About the Position
Lead and build the Data Intelligence function that ingests, validates, harmonizes and serves collaborator and internal data - including data for a production clinical component - to power ML/LLM research and product workflows. Hands-on technical leader who owns data platform, LLM/tooling orchestration, clinical/biological/chemical fidelity, and regulatory/QMS-ready governance.
Core responsibilities
- Own end-to-end internal multimodal data platform (collaborators’ EHR, imaging, omics, assays).
- Design, build and validate the clinical data environment (generation, augmentation, fidelity metrics and privacy safeguards) for model training and experiments.
- Architect, deploy, and operate robust LLM systems and tools to structure data and reach the company's KPIs. Execute rigorous evaluation pipelines (hallucination guardrails, accuracy, and reliability tracking).
- Hire and lead a cross-functional team (data engineering, clinical annotators, bioinformatics) and own standards and tech choices.
- Partner with clinical, product, compliance and bizdev teams to translate domain requirements into systematically defined data products.

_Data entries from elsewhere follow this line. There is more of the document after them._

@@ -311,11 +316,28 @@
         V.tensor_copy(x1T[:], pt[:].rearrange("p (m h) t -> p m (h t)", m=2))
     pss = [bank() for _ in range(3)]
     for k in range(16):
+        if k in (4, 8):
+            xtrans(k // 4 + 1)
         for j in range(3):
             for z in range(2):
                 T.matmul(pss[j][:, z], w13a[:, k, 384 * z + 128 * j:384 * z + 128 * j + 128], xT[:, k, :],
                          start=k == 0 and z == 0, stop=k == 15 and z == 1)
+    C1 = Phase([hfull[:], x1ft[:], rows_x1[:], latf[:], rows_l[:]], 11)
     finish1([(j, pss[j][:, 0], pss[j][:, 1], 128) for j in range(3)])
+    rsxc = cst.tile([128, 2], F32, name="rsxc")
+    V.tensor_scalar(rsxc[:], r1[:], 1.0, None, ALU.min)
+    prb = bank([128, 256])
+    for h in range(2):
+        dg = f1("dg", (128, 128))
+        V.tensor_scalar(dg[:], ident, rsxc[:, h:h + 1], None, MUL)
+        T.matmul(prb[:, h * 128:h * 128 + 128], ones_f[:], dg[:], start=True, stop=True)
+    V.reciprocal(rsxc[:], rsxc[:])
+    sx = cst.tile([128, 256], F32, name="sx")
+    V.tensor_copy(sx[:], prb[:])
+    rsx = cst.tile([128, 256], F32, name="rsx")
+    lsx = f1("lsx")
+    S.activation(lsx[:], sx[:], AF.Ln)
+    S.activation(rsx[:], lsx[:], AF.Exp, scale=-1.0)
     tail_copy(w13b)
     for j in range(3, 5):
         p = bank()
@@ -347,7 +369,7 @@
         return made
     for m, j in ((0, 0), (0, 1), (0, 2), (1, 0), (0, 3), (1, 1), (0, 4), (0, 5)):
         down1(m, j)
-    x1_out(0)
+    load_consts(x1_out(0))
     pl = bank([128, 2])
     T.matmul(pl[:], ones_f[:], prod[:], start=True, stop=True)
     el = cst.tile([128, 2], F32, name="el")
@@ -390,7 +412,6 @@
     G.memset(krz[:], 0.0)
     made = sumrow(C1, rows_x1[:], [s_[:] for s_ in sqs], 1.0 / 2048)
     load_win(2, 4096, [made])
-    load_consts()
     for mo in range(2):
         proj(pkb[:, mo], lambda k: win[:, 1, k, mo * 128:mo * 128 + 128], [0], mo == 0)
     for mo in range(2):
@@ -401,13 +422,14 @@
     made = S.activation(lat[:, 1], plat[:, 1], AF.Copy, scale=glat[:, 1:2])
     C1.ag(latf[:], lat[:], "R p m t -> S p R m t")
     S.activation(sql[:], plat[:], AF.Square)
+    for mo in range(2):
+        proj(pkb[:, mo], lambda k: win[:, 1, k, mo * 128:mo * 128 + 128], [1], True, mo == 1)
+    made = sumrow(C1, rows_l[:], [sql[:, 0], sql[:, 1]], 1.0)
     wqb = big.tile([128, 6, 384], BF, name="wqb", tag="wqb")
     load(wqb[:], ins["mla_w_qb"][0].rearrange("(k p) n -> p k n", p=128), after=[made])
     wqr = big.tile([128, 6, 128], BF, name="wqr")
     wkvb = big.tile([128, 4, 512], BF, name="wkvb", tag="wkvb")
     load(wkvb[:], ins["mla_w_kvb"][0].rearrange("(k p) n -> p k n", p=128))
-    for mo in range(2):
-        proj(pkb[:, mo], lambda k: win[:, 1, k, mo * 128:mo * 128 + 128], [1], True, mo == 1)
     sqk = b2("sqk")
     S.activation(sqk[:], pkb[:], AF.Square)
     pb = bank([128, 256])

- Lead secure, auditable collaborator data transfer onboarding: schema mapping, transfer, de-identification, provenance (data lineage), and monitoring.
Must-have qualifications
- Proven leader of cross-functional technical teams
- 5+ years building and operating large data platforms/pipelines; demonstrable experience with clinical or biomedical datasets, data lakehouses.
- 3+ years of building Multimodal data pipelines, schema, and data harmonization.

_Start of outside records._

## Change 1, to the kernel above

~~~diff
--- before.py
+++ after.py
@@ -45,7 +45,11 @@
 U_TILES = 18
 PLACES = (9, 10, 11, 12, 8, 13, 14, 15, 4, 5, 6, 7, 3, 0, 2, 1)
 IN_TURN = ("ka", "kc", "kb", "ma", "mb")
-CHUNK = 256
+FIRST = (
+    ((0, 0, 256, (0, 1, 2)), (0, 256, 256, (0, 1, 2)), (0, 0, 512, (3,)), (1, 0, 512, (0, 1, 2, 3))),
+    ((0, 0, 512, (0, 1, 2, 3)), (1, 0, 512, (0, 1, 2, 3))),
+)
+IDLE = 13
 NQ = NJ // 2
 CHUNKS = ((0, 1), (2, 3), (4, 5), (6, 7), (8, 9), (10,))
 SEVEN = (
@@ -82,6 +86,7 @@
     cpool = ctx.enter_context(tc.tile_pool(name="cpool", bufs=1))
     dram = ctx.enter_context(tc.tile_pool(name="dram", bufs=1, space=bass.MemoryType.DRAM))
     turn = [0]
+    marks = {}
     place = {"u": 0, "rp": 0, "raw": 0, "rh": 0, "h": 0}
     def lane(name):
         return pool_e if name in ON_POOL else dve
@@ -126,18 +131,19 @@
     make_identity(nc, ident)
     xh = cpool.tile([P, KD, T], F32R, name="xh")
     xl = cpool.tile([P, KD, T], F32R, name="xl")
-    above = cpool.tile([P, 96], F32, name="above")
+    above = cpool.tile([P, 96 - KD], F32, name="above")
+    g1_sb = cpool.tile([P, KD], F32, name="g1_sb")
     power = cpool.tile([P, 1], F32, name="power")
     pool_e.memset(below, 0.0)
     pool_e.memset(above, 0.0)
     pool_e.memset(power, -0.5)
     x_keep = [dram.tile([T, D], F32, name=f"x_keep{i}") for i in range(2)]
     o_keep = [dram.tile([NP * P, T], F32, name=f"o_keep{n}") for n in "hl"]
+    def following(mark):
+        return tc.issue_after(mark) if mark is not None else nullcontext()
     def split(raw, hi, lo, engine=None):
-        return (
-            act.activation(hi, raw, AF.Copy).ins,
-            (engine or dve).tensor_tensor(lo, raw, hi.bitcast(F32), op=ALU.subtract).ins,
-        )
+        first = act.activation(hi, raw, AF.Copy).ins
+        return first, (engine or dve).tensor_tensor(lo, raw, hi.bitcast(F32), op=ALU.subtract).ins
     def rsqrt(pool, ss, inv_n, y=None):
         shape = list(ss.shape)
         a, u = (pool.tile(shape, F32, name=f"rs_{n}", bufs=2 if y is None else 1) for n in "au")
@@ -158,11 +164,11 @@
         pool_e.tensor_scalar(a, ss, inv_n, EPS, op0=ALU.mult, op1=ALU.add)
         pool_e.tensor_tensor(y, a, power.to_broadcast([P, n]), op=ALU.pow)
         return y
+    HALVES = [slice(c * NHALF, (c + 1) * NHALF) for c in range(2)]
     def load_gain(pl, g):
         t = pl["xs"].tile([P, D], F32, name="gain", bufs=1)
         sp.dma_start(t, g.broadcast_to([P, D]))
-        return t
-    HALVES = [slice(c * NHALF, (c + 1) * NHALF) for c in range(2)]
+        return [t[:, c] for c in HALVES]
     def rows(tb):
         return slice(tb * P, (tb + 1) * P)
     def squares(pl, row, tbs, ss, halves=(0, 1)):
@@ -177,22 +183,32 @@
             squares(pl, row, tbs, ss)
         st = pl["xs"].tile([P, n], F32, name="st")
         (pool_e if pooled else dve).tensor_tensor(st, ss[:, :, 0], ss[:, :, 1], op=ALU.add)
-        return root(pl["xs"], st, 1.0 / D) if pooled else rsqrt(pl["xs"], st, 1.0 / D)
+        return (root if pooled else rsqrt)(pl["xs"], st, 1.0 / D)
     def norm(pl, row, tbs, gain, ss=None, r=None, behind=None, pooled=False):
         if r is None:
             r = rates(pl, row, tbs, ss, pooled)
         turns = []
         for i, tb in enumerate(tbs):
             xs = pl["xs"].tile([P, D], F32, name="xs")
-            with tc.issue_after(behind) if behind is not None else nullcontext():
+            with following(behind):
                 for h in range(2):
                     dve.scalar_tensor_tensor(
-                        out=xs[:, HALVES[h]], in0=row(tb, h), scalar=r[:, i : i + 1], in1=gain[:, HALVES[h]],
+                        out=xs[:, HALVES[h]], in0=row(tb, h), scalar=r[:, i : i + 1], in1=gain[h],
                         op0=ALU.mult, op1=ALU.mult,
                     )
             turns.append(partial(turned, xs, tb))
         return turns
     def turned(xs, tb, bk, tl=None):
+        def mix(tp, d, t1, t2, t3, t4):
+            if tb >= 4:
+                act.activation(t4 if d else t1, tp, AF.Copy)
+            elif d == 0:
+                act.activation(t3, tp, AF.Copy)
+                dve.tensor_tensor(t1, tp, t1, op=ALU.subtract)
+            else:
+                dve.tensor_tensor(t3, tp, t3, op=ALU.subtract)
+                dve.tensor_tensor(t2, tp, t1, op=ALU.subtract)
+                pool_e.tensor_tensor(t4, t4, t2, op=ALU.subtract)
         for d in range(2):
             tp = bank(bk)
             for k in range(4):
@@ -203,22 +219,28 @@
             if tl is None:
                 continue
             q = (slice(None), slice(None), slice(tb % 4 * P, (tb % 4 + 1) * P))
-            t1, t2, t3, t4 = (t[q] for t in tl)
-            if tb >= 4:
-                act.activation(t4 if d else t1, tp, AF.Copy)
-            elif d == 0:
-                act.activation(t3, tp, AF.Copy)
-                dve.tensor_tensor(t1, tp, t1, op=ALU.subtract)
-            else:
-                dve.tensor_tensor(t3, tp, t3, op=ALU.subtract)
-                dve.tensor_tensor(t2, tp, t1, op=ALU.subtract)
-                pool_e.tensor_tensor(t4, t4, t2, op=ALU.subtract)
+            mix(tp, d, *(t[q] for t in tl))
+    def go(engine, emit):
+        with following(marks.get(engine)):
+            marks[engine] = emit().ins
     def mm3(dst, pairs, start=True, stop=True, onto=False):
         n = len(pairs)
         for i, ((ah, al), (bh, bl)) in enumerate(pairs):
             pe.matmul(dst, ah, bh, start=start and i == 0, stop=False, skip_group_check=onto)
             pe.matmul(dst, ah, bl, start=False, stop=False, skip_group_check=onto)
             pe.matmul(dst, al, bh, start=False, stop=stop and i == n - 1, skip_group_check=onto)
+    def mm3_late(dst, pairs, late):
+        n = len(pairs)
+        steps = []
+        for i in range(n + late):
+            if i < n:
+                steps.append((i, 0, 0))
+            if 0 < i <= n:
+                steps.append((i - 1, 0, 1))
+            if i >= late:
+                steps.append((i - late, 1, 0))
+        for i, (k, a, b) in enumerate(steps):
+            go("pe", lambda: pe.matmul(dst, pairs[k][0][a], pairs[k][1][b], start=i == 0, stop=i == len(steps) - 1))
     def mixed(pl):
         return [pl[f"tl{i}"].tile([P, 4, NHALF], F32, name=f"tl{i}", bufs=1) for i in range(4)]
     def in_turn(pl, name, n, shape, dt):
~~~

- MS/PhD in CS, Bioinformatics, Computational Biology, Biomedical Engineering or clinical/chemical discipline.
- Strong software & data engineering skills: Python, SQL, orchestration, Docker, data modeling, modern data lakehouse, and large-scale data processing.
- Experience with Linux environment and CLI tools for data transfer.
- Familiarity with object storage and cloud providers (AWS/GCP/Azure/OCI).
A Significant Advantage
- Hands-on production experience with LLMs and LLM tooling (RAG, orchestration, tool integrations, evaluation, prompt engineering).
- Domain experience in oncology, immunology, assays or pharma/CRO partnerships.
- Experience working with clinical data models and standards (e.g., FHIR/HL7, OMOP, ICD, SNOMED, LOINC, CDISC) in real-world datasets.
- Experience implementing data catalogs and lineage tools.